Donor nations yesterday pledged US$16 billion for Afghanistan to prevent turmoil in the country from getting worse when foreign combat troops depart, but called on Kabul to implement reforms to fight graft.
A statement at the closing of a conference in Tokyo confirmed donors would stump up US$16 billion in civilian aid through 2015, with several pre-conditions including a clampdown on corruption.
Afghan President Hamid Karzai was in the Japanese capital along with US Secretary of State Hillary Rodham Clinton and UN Secretary-General Ban Ki-moon for talks focused on the so-called “transformation decade” after the NATO drawdown.
“[The agreement] established a renewed, stronger foundation for partnership to support sustainable growth and development of Afghanistan throughout the transformation decade,” the statement said.
Yesterday’s conference hosted representatives from about 80 nations and international organizations in a gathering aimed at adopting the “Tokyo Declaration,” pledging support and cash for the turmoil-wracked nation.
The deal is meant to plug the gap between what Kabul gets from its barely functioning economy and what it needs to develop into a stable country.
Afghanistan covers only a third of the US$6 billion it spends each year, not counting security costs, and has for a long time been heavily dependent on aid.
There are fears that once the US and its allies no longer have to worry about their soldiers dying in Afghanistan after the 2014 pullout, the country could be left to drift into the hands of drug lords and extremists.
The deal calls for a monitoring mechanism, and follow-up ministerial meetings every two years, to ensure Afghanistan was on the right track with respect to holding democratic elections, fighting corruption and promoting human rights.
The statement added that participants “renewed their firm determination to combat terrorism and extremism in all their forms and never to allow Afghanistan to become a sanctuary for international terrorism again.”

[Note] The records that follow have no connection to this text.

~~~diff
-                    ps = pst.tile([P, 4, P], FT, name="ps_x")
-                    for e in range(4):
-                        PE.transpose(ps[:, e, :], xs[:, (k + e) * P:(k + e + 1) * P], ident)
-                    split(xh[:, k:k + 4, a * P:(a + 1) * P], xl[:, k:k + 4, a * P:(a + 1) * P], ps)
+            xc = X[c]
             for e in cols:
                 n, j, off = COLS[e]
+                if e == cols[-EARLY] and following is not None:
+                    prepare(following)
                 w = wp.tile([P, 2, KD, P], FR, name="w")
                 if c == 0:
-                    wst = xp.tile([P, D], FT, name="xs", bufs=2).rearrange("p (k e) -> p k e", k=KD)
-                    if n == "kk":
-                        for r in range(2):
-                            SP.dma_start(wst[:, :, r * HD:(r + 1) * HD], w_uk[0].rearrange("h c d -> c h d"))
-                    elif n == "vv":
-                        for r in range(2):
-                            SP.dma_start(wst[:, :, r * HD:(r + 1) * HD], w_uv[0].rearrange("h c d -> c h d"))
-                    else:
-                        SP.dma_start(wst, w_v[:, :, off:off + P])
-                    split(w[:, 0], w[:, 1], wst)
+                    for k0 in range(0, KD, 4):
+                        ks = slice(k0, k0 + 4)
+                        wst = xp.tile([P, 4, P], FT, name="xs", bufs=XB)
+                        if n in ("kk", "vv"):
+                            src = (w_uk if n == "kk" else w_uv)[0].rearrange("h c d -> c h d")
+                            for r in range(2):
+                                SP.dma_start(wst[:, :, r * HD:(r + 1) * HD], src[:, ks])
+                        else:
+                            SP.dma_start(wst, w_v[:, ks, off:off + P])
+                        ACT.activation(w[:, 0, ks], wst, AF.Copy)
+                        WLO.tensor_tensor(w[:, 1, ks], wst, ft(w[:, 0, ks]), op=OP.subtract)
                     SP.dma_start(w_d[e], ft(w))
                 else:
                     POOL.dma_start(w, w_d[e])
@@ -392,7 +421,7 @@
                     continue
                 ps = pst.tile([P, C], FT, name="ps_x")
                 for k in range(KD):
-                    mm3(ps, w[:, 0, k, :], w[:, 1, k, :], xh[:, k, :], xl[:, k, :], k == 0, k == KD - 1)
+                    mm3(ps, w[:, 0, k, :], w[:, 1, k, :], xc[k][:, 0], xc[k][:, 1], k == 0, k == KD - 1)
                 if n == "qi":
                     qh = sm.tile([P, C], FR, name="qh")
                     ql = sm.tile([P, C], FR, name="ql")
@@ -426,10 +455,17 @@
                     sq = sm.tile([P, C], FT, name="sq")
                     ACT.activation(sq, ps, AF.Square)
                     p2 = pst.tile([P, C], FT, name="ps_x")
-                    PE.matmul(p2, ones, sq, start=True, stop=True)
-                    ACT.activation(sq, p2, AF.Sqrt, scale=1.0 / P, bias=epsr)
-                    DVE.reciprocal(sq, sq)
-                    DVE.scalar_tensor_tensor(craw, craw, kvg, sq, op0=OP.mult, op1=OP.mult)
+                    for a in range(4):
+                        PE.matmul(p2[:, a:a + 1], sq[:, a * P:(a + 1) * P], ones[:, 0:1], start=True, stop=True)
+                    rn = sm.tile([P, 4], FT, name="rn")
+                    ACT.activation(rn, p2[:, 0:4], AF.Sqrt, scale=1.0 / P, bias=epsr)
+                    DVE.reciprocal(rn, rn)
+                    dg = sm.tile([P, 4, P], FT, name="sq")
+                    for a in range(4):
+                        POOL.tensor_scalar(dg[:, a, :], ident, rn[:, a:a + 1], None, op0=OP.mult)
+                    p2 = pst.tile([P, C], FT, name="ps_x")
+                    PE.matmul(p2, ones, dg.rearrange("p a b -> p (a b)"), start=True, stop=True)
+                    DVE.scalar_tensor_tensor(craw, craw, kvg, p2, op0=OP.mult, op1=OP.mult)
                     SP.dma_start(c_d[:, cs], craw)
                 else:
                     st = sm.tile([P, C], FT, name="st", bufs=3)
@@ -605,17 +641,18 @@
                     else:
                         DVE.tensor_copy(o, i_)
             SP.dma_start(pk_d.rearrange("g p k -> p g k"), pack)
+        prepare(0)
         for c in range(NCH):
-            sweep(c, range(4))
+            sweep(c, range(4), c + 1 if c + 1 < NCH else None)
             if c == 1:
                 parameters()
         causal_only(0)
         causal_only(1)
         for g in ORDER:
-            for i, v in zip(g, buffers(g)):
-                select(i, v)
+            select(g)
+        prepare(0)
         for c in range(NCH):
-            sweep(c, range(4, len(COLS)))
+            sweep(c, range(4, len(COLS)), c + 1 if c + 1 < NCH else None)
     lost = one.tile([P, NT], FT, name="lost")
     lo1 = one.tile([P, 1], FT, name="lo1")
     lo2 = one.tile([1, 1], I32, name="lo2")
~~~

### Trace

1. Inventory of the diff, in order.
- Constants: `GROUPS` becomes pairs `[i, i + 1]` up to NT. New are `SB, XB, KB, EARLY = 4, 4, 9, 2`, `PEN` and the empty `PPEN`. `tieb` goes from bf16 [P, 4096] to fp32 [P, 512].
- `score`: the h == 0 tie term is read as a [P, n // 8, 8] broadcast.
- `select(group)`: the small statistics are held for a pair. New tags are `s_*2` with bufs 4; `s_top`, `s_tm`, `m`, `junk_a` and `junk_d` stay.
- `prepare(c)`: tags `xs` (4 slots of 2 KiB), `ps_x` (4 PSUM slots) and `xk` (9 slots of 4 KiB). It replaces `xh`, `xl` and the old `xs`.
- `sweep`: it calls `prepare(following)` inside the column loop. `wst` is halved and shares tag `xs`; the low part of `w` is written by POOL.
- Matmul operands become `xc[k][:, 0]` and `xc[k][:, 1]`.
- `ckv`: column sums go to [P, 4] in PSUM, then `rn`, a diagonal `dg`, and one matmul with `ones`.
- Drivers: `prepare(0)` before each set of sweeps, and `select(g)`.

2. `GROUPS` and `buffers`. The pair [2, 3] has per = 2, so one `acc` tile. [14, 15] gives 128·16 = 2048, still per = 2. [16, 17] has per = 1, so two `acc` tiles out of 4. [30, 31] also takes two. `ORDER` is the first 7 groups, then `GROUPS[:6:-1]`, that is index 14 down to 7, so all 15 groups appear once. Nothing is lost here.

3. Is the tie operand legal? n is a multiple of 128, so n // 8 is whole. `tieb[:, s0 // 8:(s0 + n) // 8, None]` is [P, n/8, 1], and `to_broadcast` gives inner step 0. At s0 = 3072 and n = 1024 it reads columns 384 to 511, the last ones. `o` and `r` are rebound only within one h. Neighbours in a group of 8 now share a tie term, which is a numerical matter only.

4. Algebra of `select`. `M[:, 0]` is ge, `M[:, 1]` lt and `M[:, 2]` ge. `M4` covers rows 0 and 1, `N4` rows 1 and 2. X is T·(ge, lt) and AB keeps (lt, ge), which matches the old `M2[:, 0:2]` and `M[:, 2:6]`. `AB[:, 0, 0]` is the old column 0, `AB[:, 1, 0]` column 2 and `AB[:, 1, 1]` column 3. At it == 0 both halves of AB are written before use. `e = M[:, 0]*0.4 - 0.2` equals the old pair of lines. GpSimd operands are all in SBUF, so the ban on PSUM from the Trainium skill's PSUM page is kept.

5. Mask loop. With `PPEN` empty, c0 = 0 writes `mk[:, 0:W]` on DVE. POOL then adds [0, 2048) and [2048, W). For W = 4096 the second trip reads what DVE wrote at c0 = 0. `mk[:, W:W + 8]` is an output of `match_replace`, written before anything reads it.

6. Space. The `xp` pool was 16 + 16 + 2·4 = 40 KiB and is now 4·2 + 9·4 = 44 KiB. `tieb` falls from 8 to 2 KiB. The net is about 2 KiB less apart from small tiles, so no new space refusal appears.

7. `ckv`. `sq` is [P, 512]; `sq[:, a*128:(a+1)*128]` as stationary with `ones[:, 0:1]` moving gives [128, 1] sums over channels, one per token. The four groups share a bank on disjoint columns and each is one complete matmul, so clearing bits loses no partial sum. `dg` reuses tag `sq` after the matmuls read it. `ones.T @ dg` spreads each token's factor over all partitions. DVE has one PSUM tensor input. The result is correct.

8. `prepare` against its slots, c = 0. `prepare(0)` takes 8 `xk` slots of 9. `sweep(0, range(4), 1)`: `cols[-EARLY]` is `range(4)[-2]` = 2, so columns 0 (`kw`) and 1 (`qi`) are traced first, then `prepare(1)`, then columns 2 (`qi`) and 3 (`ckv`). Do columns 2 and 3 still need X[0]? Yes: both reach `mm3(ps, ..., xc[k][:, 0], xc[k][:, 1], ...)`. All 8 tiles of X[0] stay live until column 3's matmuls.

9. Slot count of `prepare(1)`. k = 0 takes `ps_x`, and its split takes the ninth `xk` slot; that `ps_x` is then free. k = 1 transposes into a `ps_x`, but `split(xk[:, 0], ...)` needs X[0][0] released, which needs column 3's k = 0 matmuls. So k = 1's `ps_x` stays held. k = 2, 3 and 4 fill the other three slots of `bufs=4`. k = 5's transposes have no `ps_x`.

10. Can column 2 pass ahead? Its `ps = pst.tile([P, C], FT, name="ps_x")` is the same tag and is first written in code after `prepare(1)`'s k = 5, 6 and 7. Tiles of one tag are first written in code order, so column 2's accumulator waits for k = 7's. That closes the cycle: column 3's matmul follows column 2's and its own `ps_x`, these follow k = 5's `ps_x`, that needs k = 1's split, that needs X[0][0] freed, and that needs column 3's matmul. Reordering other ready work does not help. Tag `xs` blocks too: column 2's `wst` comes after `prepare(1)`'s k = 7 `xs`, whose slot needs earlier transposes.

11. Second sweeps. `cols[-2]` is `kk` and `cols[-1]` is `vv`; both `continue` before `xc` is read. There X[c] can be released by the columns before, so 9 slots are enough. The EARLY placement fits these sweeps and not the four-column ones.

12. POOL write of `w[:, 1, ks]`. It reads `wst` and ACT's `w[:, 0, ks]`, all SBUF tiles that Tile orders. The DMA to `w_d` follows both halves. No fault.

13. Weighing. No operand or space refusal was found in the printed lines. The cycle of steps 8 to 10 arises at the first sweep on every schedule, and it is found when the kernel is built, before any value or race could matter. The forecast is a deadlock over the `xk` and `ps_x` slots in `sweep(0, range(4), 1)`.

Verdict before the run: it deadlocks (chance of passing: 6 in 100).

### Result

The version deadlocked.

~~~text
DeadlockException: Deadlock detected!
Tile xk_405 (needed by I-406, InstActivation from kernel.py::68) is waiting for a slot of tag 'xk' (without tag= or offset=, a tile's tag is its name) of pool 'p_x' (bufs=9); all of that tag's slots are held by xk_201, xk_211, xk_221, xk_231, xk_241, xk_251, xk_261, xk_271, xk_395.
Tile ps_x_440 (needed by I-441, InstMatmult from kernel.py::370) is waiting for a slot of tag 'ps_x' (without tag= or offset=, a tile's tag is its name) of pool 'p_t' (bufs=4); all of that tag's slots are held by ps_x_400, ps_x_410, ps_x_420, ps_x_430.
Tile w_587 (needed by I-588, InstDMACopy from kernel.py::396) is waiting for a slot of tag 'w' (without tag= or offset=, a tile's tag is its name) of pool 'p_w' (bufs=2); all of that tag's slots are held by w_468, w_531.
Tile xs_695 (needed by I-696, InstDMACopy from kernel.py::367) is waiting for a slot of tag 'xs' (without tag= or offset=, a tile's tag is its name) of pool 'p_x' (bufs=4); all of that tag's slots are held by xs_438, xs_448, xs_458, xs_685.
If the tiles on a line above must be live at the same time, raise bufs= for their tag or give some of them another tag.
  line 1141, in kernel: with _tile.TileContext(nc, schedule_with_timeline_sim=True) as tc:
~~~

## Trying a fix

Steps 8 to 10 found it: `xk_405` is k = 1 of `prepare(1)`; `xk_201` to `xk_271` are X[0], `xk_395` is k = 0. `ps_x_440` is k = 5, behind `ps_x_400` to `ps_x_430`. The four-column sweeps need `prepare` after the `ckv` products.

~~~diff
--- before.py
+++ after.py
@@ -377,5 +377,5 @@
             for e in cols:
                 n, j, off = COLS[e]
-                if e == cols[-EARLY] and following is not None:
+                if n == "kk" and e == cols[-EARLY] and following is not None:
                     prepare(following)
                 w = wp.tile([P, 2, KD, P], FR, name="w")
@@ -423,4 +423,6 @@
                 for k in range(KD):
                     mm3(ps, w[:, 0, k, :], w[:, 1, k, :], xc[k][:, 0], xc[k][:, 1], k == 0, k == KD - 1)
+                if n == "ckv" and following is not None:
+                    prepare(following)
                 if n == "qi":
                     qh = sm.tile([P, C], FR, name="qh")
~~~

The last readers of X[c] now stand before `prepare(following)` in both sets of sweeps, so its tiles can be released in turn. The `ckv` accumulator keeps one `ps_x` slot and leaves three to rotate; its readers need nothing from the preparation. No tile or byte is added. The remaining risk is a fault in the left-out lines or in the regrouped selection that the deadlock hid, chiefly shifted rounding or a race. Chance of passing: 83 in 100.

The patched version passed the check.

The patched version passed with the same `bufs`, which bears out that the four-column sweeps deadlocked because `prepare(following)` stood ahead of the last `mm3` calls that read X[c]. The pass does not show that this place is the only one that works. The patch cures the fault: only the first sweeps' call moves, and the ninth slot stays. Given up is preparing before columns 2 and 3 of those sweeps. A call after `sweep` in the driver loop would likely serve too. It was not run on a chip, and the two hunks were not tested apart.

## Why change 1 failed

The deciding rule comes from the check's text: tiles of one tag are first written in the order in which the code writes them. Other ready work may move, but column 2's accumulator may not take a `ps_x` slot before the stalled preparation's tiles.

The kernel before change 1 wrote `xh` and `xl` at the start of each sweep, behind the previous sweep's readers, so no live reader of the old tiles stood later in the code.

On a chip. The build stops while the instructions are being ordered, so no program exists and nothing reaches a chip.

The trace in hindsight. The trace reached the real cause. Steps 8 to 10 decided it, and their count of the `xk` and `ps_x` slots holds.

Afghan Minister of Foreign Affairs Zalmai Rassoul said Kabul would make good on its commitments.
“The Afghan government will deliver,” he told a news briefing. “We are talking about the future. We are not talking about the past, and there is no choice. That is the duty that the Afghan government will deliver,” Rassoul said.
Japanese Minister of Foreign Affairs Koichiro Gemba said the deal sent the “strategic message that Afghanistan can continue to develop sustainably and in a self-reliant way in a post 2014 period.”
According to the World Bank, spending on defense and development by foreign donors accounted for more than 95 percent of GDP in 2010 and last year.
In May, an Afghanistan security conference in Chicago involving the countries of the NATO-led coalition adopted a plan to provide US$4.1 billion in annual security aid in coming years.